Peut-être que je suis passée à côté, mais je connais peu d’autres pop stars masculines actuelles qui puisent autant dans leur sex appeal pour construire leur persona musicale. The Dare a l’impression de révolutionner le discours musical en parlant de coucher avec des meufs mais spoiler alert, il ne révolutionne rien du tout. Alors que ce qui fait la force et l’intérêt de Babymorocco, du point de vue des représentations qu’il propose, c’est l’idée d’un artiste qui s’implique pleinement dans la construction et la stimulation du désir de son auditoire. En cela son approche me fait penser à celle de Kim Petras, qui atteint des sommets d’explicite dans les lyrics de ses albums Slut Pop et Slut Pop Miami :
These bitches can’t suck like me
Walk in, I’m the sucking queen
Look around, all eyes on me
Jack it off, I’ma suck it clean
Pour elle comme pour lui, on les imagine difficilement être 100% sérieux·ses dans le studio d’enregistrement où iels chantent, crient ou gémissent leurs paroles crues dans un micro. Ce qui est donc intéressant pour moi dans la figure de Rocco, c’est la notion de performance (dans son genre, comme dans son alter ego artistique). Il parle clairement de Babymorocco comme d’un personnage dont il fait usage pour émoustiller les foules et sortir des hits. Sur son Tumblr (il y est très actif, comme pour jouer jusqu’au bout le nostalgique des années blog), il écrit de courts textes dans lesquels il révèle sans pudeur ses ressentis sur son rôle de musicien, son rapport à l’écriture ou à son corps. Il y définit alors Babymorocco comme une entité à part entière, dont il regrette même parfois l’influence sur sa propre vie :
I hated how this stupid fucking Babymorocco character had ruined my life, and that if I had
died because I was being him — performing on a sad little table that barely held me up — it
would have really ruined my life
Ce rapport à la performance ne vient pas de nulle part, puisque Babymorocco sort de la prestigieuse Central Saint Martins de Londres, école d’art connue pour être une fabrique à cool kids, de Joe Strummer à M.I.A. (avant son malheureux tournant complotiste). Il y a justement étudié la performance et mettait déjà au cœur de son travail son corps, sa masculinité et l’idée d’homoérotisme. L’artiste incarne donc une figure de popstar aux codes venus tout droit de la masculinité gay, du sportif transpirant au militaire encore plus transpirant, comme une version 2.0 des clones du Castro des années 1970.

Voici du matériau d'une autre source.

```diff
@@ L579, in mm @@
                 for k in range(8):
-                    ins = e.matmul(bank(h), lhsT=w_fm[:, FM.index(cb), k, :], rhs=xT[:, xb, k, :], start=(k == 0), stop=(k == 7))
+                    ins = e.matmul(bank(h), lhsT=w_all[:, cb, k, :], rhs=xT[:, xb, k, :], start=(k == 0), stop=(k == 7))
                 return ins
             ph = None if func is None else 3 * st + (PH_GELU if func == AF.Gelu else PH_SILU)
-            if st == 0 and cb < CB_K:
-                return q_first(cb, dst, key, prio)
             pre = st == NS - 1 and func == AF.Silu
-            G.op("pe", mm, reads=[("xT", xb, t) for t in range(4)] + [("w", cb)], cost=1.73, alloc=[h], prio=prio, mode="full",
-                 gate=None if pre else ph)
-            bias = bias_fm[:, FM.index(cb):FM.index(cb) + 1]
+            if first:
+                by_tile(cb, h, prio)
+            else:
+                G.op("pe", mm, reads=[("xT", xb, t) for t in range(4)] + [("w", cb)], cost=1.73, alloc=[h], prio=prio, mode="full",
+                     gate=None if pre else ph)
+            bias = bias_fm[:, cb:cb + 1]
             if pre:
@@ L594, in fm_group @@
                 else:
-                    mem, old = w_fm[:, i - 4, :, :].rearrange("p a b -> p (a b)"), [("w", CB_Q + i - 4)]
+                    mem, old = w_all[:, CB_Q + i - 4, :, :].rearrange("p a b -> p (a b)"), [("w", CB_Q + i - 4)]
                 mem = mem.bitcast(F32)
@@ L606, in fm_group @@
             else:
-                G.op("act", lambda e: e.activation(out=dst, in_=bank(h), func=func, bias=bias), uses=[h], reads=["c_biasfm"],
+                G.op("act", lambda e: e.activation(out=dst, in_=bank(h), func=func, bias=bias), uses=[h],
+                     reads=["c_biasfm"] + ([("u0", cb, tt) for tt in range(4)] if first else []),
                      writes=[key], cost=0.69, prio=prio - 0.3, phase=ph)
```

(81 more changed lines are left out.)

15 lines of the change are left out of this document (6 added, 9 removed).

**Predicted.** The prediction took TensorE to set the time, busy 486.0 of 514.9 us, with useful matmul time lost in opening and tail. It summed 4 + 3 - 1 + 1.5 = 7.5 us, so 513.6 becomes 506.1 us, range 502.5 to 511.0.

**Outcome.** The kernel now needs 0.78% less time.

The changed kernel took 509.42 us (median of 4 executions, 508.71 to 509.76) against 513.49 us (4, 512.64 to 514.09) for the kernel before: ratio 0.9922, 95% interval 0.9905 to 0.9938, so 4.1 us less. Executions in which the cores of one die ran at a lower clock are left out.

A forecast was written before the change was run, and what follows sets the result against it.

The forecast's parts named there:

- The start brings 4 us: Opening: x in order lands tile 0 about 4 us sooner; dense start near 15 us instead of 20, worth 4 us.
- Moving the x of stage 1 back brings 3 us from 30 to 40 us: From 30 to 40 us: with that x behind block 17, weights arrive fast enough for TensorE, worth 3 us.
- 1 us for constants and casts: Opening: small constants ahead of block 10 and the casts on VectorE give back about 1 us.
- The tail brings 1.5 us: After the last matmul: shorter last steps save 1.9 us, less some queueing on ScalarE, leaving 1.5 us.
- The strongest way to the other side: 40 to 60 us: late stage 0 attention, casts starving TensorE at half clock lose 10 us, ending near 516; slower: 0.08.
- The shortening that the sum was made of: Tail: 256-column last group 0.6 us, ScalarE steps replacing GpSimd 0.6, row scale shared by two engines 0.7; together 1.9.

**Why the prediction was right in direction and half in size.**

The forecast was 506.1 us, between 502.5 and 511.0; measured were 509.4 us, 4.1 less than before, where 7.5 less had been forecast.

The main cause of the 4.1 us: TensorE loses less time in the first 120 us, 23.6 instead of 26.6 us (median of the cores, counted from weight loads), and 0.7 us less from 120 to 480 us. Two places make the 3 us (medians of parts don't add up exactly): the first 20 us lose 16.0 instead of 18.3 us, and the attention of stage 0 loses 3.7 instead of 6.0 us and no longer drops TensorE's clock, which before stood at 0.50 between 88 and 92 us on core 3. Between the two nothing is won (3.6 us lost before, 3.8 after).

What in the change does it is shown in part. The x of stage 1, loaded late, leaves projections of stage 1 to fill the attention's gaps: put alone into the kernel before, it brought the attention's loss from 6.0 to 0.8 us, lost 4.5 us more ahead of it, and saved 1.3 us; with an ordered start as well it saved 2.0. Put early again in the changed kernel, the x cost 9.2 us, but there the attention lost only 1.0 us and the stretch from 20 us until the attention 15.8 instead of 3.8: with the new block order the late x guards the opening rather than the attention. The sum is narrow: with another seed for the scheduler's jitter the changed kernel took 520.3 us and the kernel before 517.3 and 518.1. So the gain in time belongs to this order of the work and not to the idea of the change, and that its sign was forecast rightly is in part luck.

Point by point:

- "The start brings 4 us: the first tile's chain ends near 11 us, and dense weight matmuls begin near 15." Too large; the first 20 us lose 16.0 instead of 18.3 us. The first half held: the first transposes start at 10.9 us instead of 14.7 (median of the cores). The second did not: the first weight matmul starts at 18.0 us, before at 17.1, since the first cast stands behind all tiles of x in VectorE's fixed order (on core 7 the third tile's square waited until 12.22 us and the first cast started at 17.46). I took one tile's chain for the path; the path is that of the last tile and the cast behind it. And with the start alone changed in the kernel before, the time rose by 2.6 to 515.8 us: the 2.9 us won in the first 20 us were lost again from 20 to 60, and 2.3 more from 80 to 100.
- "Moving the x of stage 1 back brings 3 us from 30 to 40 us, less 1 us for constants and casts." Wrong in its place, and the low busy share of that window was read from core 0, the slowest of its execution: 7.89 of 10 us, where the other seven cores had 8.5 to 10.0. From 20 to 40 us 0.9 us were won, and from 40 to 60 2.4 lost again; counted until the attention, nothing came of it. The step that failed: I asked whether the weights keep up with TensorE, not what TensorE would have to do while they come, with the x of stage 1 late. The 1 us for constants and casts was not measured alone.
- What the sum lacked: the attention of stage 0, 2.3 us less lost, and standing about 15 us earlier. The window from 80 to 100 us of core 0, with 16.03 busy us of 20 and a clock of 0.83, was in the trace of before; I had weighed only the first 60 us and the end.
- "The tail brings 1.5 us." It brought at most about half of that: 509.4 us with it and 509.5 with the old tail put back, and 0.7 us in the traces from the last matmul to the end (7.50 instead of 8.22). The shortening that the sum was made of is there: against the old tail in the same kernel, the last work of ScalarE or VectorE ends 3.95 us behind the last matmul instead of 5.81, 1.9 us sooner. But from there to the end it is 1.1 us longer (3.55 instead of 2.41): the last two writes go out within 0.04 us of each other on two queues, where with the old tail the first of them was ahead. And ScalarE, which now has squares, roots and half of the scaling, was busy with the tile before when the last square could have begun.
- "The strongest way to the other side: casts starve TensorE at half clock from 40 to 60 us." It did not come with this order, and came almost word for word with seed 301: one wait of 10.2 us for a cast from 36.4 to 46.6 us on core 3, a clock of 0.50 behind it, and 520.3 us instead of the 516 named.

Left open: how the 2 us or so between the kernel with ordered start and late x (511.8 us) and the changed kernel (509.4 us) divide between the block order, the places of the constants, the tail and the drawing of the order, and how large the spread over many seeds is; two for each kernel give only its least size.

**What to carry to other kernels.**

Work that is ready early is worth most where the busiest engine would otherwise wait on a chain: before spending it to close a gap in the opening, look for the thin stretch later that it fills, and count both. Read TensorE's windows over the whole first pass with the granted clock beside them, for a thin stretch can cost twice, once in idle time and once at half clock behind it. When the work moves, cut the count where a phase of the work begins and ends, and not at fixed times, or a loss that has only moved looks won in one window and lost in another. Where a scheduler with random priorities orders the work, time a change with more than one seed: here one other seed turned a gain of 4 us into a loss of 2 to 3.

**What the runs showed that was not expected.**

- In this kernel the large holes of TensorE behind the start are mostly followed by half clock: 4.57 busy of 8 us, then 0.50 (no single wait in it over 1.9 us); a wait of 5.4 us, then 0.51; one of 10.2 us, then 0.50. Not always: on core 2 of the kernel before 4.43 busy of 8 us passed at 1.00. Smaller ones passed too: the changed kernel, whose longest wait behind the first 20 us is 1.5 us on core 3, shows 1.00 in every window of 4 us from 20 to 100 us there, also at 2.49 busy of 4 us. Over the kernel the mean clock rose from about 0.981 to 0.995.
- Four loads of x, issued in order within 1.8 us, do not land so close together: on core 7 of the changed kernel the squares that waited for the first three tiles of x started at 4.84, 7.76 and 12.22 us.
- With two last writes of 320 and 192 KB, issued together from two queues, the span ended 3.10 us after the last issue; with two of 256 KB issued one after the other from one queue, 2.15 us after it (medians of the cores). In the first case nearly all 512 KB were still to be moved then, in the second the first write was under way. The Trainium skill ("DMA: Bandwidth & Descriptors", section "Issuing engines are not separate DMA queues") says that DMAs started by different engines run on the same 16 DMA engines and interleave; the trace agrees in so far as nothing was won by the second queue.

En tant qu’artiste d’origine marocaine, qui fait de cette identité son pseudonyme, il offre par ailleurs un espace de visibilisation des masculinités maghrébines queer, invisibilisées dans la sphère publique. Et c’est pour le sérieux avec lequel il caricature l’homme qu’il représente, pour ses gros sabots et sa sexyness ridicule, que Babymorocco m’apparaît bel et bien comme le boy-toy que la pop méritait.